# TASK DETAILS
Locate the word "slices" in the material, then show every line that holds it.

----------

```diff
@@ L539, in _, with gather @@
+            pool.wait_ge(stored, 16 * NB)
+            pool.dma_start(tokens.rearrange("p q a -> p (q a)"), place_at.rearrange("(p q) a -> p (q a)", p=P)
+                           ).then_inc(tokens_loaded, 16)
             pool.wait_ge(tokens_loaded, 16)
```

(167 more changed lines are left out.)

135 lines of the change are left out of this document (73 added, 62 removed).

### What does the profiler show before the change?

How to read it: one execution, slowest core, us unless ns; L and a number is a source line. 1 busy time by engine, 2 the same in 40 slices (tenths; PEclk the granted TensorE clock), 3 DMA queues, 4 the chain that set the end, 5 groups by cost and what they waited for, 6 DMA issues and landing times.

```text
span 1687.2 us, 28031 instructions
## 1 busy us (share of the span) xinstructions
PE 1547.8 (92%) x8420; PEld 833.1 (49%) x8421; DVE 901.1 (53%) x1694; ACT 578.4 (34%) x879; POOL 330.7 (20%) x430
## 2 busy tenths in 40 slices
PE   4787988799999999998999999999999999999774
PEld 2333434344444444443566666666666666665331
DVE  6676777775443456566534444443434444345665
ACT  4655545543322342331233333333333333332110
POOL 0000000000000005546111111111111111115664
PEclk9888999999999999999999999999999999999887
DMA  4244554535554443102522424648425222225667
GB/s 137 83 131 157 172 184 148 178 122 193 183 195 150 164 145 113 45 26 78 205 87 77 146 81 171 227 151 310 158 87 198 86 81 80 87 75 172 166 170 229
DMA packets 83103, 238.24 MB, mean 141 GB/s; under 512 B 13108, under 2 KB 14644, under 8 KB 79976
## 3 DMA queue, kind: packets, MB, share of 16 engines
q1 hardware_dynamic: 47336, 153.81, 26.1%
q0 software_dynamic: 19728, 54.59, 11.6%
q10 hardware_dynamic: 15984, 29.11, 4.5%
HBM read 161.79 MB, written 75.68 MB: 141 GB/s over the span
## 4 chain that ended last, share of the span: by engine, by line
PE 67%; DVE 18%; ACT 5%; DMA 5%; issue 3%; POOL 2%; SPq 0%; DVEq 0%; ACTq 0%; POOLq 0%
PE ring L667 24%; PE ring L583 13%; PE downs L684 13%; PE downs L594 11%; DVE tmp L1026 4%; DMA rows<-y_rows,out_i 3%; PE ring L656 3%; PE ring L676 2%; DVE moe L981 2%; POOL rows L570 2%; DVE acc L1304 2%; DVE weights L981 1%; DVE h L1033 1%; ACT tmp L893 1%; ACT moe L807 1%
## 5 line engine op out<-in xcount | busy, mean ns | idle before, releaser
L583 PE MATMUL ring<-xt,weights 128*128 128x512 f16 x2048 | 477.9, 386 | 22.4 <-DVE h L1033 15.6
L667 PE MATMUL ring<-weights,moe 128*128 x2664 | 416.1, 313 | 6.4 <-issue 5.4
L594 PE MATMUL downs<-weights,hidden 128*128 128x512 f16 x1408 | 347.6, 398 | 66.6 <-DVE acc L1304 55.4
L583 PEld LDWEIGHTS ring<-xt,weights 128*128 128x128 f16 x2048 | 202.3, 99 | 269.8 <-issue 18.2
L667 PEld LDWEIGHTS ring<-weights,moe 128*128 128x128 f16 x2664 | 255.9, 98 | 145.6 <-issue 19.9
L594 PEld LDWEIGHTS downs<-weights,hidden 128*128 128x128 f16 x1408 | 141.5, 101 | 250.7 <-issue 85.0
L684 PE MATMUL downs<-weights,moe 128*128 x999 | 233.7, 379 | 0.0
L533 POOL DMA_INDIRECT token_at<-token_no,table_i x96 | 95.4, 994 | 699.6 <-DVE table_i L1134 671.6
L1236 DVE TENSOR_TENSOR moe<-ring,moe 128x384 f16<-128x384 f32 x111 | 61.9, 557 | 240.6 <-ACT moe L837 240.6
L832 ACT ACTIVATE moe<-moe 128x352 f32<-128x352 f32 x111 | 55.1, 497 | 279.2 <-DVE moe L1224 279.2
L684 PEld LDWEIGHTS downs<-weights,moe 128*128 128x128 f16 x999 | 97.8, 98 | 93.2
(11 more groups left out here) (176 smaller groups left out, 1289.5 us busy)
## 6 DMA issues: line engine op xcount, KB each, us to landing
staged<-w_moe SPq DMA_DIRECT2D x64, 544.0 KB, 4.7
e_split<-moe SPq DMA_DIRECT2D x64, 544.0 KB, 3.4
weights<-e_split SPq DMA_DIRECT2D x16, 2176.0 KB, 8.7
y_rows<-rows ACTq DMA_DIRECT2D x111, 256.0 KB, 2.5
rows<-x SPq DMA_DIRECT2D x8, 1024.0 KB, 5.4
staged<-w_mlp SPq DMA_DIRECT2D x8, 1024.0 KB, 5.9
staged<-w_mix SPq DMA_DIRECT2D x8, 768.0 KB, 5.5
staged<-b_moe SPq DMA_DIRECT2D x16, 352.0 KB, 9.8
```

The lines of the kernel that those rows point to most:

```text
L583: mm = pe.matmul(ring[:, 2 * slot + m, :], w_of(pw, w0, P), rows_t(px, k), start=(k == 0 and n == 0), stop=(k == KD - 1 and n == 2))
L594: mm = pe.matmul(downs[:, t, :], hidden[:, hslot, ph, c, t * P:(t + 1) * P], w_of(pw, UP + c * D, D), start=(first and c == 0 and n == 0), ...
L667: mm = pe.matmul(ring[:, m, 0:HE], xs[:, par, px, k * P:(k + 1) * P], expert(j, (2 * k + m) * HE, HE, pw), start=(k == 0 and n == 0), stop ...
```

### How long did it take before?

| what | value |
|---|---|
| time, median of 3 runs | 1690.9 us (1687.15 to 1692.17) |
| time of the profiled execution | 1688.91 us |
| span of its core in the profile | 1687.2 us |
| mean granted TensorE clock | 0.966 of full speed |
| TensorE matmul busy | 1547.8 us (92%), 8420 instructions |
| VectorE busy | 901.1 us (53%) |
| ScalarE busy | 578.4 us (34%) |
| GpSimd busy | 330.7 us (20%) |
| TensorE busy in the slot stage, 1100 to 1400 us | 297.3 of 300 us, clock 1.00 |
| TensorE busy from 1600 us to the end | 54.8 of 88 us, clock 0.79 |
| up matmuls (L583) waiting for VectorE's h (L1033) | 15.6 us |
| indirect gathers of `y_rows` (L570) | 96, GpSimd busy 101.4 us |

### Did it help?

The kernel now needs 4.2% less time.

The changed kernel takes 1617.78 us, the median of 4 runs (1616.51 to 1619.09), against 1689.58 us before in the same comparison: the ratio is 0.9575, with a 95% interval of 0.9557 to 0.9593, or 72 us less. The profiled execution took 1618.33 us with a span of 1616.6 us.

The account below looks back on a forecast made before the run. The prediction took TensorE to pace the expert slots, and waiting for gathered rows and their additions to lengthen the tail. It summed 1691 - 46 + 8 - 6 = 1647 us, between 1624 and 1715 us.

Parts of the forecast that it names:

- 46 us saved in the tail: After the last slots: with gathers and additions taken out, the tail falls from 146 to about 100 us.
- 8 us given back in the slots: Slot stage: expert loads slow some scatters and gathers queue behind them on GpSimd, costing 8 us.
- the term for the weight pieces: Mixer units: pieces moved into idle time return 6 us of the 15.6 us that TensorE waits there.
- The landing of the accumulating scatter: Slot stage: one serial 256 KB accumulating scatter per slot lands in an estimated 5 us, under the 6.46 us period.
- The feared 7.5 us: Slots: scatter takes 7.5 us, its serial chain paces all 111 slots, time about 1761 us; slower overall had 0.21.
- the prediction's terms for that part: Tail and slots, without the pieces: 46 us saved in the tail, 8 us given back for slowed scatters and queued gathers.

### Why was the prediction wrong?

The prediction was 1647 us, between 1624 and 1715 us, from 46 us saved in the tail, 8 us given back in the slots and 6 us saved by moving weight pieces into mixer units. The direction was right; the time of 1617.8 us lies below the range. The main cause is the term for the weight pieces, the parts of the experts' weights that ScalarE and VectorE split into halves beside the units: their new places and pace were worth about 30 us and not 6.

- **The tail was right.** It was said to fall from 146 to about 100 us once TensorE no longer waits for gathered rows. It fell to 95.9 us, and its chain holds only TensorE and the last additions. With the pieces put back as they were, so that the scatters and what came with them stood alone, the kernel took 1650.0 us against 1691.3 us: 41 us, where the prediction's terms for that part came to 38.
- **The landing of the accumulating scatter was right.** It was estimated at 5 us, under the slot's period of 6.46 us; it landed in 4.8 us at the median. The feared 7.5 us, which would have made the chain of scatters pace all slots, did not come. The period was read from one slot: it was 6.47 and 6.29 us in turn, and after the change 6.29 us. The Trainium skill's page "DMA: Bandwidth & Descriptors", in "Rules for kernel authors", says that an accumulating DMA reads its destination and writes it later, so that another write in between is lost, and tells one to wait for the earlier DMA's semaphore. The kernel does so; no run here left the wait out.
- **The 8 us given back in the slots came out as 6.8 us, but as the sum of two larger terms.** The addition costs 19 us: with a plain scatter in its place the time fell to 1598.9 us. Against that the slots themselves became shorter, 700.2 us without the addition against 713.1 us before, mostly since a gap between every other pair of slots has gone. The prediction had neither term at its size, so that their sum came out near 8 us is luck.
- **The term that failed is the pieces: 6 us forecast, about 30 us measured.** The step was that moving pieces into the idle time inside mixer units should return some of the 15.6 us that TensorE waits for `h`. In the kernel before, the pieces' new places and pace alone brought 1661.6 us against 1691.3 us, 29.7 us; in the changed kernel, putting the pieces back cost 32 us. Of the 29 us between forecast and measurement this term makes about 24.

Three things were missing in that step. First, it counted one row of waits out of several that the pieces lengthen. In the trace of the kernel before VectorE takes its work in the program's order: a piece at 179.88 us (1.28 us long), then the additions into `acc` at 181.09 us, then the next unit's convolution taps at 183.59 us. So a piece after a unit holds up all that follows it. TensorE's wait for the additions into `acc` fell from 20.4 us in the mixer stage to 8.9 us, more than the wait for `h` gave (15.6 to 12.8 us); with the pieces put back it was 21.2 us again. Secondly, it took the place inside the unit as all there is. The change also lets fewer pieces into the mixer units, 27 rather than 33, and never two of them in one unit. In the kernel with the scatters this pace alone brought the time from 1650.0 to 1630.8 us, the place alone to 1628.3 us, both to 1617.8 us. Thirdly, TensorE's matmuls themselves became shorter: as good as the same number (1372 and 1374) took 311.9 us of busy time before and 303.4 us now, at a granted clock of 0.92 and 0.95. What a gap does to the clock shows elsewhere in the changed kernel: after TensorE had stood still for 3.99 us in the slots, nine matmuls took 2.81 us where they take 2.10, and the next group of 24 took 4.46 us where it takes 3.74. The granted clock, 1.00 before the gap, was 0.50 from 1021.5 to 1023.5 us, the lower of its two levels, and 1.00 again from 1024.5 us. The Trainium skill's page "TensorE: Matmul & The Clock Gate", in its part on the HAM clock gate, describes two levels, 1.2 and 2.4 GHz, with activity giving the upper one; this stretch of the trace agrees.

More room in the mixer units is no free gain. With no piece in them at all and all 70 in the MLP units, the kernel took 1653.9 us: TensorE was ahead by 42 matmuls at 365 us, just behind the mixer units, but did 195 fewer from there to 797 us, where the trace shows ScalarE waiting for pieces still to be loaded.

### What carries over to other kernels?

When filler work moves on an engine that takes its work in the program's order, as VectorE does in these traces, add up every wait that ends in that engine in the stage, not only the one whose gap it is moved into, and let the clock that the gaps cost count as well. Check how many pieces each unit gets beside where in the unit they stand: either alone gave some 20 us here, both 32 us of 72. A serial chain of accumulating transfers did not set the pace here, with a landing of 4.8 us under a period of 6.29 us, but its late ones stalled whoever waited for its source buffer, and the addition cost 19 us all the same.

----------

# WRITTEN RESPONSE
How to read it: one execution, slowest core, us unless ns; L and a number is a source line. 1 busy time by engine, 2 the same in 40 slices (tenths; PEclk the granted TensorE clock), 3 DMA queues, 4 the chain that set the end, 5 groups by cost and what they waited for, 6 DMA issues and landing times.
## 2 busy tenths in 40 slices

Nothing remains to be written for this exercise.